■ **What you should do**: When a line below contains the string "Verdict", show that line.

■ **Material for the task**:
****************

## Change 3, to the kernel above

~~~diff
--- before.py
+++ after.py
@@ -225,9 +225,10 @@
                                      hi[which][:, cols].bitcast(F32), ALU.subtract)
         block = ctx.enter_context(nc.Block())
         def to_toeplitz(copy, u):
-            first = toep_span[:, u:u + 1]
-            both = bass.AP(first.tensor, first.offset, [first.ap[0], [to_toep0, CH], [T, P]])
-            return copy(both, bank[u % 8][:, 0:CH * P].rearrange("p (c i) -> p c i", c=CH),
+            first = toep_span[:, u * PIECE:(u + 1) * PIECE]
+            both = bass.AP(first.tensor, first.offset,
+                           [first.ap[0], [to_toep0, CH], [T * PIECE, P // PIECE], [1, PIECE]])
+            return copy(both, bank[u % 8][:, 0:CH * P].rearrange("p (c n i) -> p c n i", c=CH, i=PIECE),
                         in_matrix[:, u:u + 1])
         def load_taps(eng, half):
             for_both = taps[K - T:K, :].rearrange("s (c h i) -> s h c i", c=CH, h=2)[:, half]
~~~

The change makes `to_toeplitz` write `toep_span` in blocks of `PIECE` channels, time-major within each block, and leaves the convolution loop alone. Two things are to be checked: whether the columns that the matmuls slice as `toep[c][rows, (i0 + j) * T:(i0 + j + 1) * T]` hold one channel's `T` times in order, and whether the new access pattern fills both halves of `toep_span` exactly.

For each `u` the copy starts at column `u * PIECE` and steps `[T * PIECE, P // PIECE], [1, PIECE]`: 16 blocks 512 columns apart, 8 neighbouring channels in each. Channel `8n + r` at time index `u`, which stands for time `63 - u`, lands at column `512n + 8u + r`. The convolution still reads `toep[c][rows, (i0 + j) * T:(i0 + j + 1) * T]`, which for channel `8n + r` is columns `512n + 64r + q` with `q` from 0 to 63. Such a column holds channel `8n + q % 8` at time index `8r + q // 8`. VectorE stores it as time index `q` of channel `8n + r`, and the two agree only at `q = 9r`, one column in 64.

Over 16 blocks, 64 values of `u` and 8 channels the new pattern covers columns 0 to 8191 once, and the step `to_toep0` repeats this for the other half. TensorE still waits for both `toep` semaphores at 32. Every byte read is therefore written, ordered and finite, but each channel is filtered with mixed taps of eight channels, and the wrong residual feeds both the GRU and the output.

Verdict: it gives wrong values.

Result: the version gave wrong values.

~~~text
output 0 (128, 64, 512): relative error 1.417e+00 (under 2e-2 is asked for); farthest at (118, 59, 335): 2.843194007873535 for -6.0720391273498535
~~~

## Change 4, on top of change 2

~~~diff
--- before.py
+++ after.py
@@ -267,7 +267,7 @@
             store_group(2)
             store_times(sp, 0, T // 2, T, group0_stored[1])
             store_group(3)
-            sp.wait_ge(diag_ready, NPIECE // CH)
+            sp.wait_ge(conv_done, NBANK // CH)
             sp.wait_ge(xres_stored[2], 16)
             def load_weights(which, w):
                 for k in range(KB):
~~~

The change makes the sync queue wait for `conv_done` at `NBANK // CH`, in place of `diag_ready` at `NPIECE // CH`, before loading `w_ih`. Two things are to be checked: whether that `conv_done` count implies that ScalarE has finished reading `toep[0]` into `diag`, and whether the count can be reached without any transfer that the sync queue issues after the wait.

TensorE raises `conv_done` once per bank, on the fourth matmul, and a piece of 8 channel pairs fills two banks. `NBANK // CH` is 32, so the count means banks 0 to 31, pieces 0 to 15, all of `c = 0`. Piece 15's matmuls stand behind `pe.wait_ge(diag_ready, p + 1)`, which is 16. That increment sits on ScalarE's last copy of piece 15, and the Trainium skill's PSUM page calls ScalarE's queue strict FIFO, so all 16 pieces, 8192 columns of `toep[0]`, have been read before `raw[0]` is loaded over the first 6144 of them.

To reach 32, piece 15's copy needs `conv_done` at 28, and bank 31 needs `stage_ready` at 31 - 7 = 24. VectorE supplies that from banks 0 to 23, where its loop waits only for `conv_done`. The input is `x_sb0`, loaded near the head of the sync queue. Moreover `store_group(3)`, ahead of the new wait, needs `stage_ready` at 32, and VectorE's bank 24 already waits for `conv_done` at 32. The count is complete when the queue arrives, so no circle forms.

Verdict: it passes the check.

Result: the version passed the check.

****************

■ **Solution below**:
Verdict: it gives wrong values.
Verdict: it passes the check.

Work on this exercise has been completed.